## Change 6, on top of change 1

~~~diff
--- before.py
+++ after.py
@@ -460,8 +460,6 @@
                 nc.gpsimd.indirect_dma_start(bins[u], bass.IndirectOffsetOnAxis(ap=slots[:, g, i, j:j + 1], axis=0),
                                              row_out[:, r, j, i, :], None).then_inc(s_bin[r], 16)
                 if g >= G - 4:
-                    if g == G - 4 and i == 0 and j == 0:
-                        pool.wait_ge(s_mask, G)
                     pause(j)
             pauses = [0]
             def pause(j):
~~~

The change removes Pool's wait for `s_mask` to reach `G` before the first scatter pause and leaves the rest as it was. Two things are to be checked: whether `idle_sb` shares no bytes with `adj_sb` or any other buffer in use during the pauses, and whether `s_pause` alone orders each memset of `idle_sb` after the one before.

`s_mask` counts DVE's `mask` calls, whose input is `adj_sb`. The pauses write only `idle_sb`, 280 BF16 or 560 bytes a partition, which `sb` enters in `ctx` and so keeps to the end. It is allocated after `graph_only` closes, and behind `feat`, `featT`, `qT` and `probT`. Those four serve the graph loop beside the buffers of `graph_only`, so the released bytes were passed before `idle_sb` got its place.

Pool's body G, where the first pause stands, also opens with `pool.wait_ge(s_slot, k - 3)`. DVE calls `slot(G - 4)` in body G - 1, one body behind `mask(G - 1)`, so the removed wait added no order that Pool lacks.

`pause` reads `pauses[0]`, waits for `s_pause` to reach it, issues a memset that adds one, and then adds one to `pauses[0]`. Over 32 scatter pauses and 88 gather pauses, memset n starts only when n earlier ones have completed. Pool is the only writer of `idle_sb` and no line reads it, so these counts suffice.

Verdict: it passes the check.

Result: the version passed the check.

> INSTRUCTIONS TO FOLLOW
Could you show every line of the listing that holds the string "only"?

> SOLUTION BELOW
`s_mask` counts DVE's `mask` calls, whose input is `adj_sb`. The pauses write only `idle_sb`, 280 BF16 or 560 bytes a partition, which `sb` enters in `ctx` and so keeps to the end. It is allocated after `graph_only` closes, and behind `feat`, `featT`, `qT` and `probT`. Those four serve the graph loop beside the buffers of `graph_only`, so the released bytes were passed before `idle_sb` got its place.
`pause` reads `pauses[0]`, waits for `s_pause` to reach it, issues a memset that adds one, and then adds one to `pauses[0]`. Over 32 scatter pauses and 88 gather pauses, memset n starts only when n earlier ones have completed. Pool is the only writer of `idle_sb` and no line reads it, so these counts suffice.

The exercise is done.